Get trainable shadow variable when using eager execution.

Example:

from tensorflow_recommenders_addons import dynamic_embedding as de
init = tf.keras.initializers.RandomNormal()
params = de.get_variable('foo', dim=4, initializer=init)
optimizer = tf.keras.optimizers.Adam(1E-3)
optimizer = de.DynamicEmbeddingOptimizer(optimizer)

@tf.function
def loss_fn(ids):
  emb = de.embedding_lookup(params, ids, name='user_embedding')
  emb = tf.math.reduce_sum(emb, axis=1)
  loss = tf.reduce_mean(emb)
  return loss

for i in range(10):
  optimizer.minimize(lambda: loss_fn(ids),
                     var_list=[params.get_eager_trainable_by_name('user_embedding')])

Args:

  • name: str. Name used to get the trainable shadow to the Variable.

Returns:

A ShadowVariable object refers to the specific name.

Raises:

  • RuntimeError: if not in eager mode.

lookup

View source

lookup(
    keys,
    return_exists=(False),
    name=None
)

Looks up keys in a Variable, outputs the corresponding values.

The default_value is used for keys not present in the table.

Args:

  • keys: Keys to look up. Can be a tensor of any shape. Must match the table's key_dtype.
  • return_exists: if True, will return a additional Tensor which indicates if keys are existing in the table.
  • name: A name for the operation (optional).

Returns:

A tensor containing the values in the same shape as keys using the table's value type.

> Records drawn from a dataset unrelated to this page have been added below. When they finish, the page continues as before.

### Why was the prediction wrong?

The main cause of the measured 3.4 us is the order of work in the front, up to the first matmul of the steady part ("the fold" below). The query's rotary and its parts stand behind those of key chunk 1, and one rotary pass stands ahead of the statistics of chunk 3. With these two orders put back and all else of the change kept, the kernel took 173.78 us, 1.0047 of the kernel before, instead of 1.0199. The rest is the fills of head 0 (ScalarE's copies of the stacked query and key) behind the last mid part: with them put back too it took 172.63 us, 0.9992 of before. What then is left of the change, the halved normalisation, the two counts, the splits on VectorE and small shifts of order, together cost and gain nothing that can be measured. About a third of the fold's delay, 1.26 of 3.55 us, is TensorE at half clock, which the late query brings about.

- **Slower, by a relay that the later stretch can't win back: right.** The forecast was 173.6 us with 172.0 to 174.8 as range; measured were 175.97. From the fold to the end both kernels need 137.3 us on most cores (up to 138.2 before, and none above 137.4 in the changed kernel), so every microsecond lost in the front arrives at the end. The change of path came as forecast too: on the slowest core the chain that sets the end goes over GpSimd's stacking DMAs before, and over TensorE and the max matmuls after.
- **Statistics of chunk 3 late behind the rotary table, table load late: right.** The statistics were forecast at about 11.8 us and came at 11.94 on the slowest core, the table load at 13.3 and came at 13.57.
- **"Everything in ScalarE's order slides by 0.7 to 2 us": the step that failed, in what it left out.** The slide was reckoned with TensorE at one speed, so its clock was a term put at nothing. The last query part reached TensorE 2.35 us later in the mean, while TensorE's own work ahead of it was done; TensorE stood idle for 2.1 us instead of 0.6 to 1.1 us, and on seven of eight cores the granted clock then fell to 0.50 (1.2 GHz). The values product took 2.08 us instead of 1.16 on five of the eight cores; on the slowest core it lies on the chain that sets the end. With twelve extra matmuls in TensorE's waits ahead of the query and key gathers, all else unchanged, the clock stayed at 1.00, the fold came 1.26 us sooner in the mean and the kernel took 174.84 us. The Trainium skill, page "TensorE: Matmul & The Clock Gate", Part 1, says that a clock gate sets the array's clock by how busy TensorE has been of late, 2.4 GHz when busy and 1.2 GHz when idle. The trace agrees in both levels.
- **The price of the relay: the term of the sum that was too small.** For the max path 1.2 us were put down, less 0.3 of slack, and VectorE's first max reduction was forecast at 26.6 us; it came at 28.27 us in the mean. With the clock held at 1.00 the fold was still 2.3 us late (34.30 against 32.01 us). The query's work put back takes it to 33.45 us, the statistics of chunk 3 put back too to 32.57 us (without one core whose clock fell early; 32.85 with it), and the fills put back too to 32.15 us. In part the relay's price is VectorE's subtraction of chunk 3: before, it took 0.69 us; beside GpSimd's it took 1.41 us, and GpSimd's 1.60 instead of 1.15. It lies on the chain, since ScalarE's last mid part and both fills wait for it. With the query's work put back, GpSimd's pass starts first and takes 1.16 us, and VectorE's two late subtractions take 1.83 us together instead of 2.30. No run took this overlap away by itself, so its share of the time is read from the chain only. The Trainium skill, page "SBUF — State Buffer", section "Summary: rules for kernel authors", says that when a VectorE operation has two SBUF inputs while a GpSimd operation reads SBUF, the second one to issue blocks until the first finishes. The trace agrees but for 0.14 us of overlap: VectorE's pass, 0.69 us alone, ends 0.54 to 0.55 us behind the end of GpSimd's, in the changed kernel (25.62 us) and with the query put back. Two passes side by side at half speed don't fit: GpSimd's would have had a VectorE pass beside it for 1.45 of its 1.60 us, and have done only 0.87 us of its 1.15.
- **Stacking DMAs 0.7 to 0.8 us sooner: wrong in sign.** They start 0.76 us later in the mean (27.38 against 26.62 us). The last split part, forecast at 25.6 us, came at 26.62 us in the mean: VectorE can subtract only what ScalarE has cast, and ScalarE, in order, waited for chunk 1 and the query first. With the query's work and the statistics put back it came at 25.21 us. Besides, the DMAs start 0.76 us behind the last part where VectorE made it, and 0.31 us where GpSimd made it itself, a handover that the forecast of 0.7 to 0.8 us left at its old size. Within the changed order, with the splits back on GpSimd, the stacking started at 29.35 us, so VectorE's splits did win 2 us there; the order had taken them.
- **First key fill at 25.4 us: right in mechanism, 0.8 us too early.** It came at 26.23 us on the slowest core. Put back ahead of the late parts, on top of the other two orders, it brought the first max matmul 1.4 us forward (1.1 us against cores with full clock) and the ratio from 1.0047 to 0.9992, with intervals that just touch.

  • exists: A bool type Tensor of the same shape as keys which indicates if keys are existing in the table. Only provided if return_exists is True.

remove

View source

remove(
    keys,
    name=None
)

Removes keys and its associated values from the variable.

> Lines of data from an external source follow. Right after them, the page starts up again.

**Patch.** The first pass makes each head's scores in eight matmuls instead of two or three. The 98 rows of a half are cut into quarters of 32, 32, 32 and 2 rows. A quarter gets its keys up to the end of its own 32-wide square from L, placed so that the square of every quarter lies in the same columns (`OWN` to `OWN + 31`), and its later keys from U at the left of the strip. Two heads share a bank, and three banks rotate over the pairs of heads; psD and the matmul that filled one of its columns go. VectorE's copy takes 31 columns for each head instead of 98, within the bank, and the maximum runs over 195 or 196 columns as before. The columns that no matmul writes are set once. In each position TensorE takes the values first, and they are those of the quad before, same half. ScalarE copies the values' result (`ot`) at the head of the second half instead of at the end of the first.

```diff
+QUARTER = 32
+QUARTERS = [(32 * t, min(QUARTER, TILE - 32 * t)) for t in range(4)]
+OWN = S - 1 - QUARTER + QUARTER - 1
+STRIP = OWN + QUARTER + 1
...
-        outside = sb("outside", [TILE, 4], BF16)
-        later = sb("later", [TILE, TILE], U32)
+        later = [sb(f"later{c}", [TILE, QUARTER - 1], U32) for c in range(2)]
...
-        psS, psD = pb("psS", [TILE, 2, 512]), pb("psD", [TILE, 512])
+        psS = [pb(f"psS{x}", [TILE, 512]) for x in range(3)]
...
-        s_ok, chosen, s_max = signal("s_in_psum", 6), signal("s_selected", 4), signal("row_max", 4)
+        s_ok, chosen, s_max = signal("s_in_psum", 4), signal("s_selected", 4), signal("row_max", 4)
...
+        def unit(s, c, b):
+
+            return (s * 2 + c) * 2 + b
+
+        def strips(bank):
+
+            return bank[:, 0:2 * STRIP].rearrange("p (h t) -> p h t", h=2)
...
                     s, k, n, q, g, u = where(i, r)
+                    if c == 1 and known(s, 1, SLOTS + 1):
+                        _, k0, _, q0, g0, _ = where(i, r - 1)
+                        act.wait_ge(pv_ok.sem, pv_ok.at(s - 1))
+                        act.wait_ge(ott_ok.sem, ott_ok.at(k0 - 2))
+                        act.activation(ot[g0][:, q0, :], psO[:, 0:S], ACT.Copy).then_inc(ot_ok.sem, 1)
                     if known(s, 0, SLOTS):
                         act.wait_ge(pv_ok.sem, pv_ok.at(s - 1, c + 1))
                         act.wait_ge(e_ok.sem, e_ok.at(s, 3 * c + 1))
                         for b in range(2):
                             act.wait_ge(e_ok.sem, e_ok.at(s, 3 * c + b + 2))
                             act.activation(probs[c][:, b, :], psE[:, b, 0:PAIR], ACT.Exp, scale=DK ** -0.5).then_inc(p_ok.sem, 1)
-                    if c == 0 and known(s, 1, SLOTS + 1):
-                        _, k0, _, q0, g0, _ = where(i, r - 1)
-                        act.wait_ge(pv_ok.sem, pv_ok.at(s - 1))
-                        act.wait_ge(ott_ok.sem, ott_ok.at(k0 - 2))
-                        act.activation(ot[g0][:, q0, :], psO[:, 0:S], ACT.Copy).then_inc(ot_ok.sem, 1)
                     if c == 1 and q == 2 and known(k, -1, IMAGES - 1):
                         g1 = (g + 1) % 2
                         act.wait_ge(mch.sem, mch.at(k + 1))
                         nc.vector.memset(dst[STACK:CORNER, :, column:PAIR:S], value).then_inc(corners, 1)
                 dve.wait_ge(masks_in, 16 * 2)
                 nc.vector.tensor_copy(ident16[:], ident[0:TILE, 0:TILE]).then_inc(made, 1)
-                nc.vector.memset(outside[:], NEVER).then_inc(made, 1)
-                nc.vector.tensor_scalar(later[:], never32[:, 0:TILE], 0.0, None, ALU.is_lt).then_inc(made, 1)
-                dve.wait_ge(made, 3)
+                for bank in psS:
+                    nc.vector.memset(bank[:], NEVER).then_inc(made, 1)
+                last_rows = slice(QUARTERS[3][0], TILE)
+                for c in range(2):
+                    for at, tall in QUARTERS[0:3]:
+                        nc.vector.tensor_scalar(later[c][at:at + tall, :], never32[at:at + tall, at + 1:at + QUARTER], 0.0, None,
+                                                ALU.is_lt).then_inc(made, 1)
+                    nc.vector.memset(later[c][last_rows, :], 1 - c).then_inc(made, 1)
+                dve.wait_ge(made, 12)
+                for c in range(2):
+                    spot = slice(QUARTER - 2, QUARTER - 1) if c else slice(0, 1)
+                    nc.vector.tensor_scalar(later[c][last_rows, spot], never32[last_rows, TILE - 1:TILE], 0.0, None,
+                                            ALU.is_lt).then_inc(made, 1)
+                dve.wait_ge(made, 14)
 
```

If a key is not present in the table, it is silently ignored.

Args:

  • keys: Keys to remove. Can be a tensor of any shape. Must match the table's key type.
  • name: A name for the operation (optional).

Returns:

The created Operation.

Raises:

  • TypeError: when keys do not match the table data types.

restrict

View source

restrict(
    num_reserved,
    **kwargs
)

Restrict the size of self, also including features reside in commensal slots, and the policy status. The restriction rule follow the setting in restrict_policy.

Args:

  • num_reserved: int. Number of remaining features after restriction.
  • **kwargs: keyword arguments passing to restrict_policy.apply_restriction.

Returns:

An operation to restrict size of the variable itself. Return None if the restrict policy is not set.

size

View source

size(
    index=None,
    name=None
)

Compute the number of elements in the index-th table of this Variable.

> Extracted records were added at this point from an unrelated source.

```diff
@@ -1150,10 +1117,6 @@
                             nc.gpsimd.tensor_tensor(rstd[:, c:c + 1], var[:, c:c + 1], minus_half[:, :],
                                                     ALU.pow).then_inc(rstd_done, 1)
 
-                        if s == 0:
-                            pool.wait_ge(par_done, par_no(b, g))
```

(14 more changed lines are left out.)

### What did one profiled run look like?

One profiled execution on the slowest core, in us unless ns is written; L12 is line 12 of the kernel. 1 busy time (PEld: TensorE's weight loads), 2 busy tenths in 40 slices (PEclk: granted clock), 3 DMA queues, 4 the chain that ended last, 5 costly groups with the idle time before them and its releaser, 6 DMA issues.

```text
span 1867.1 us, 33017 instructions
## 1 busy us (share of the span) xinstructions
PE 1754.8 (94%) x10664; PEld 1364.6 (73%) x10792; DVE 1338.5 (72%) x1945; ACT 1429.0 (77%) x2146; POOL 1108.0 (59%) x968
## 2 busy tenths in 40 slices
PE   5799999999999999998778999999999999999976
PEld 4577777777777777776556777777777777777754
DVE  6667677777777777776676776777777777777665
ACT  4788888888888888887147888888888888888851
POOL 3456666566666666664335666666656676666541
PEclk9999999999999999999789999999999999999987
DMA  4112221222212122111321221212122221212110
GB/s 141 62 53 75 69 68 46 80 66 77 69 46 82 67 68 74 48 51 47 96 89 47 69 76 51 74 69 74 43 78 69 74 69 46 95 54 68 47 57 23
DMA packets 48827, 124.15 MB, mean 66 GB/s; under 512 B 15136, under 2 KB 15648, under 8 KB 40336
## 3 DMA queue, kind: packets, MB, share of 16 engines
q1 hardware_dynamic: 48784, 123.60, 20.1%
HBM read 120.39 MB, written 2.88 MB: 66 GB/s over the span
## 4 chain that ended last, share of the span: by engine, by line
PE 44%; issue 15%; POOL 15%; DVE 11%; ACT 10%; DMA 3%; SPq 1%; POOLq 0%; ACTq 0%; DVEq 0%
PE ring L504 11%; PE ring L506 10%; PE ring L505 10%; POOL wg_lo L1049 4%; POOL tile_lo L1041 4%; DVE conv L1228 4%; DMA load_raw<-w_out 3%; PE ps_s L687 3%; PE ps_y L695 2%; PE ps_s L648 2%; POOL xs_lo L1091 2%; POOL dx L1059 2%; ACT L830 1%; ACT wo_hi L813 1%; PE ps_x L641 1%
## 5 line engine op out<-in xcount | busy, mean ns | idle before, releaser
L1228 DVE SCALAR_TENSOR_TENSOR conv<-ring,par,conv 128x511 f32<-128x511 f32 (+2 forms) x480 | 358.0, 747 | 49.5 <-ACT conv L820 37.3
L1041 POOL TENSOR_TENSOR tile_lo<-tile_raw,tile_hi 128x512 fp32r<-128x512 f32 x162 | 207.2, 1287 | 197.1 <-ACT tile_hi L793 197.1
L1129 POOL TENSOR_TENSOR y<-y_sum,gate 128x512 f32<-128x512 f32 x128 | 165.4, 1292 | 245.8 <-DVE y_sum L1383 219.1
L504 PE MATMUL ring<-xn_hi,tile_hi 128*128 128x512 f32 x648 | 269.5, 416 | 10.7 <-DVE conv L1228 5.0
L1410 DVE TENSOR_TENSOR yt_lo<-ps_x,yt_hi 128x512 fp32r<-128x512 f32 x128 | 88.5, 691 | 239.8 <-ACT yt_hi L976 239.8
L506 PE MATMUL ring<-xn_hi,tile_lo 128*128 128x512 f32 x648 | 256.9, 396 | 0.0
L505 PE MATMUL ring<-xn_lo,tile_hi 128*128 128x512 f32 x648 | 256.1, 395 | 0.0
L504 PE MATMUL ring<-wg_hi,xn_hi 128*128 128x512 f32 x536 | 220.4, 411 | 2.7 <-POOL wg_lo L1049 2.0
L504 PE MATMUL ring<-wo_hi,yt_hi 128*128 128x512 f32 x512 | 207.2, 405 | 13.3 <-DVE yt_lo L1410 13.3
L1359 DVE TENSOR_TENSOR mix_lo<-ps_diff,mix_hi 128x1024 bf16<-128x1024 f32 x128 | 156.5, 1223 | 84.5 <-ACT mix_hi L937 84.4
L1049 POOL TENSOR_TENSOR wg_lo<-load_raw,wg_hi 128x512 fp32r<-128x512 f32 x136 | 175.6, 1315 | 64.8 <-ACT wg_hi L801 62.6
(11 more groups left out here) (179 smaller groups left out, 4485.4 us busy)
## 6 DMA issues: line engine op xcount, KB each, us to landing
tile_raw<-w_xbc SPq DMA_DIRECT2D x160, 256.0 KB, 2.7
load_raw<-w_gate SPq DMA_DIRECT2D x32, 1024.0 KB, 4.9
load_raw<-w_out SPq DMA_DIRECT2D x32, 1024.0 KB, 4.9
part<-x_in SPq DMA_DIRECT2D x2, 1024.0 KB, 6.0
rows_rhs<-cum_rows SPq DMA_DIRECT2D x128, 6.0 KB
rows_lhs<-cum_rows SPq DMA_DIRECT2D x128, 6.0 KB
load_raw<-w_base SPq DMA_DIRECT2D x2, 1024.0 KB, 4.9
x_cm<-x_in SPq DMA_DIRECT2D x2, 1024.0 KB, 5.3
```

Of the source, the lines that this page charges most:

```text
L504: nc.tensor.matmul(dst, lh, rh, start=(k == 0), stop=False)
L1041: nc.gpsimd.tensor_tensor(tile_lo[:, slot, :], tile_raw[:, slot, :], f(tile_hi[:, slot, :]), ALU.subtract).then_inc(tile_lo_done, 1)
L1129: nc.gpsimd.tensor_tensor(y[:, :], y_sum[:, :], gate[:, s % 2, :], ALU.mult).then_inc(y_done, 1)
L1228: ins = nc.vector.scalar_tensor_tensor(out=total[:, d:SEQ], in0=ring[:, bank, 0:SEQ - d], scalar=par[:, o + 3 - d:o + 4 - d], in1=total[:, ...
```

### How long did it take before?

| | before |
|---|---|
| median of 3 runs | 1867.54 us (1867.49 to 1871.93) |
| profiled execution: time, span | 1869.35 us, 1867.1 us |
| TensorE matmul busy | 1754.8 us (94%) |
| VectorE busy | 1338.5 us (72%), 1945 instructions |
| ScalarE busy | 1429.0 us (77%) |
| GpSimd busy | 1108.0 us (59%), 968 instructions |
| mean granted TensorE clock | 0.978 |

If index is none, the total size of the Variable wil be return.

Args:

  • index: The index of table (optional)
  • name: A name for the operation (optional).

Returns:

A scalar tensor containing the number of elements in this Variable.

upsert

View source

upsert(
    keys,
    values,
    name=None
)

Insert or Update keys with values.

If key exists already, value will be updated.

Args:

  • keys: Keys to insert. Can be a tensor of any shape. Must match the table's key type.
  • values: Values to be associated with keys.Must be a tensor of arrays with same shape as keys and match the table's value type.
  • name: A name for the operation (optional).

Returns:

The created Operation.

Raises:

  • TypeError: when keys or values doesn't match the table data types.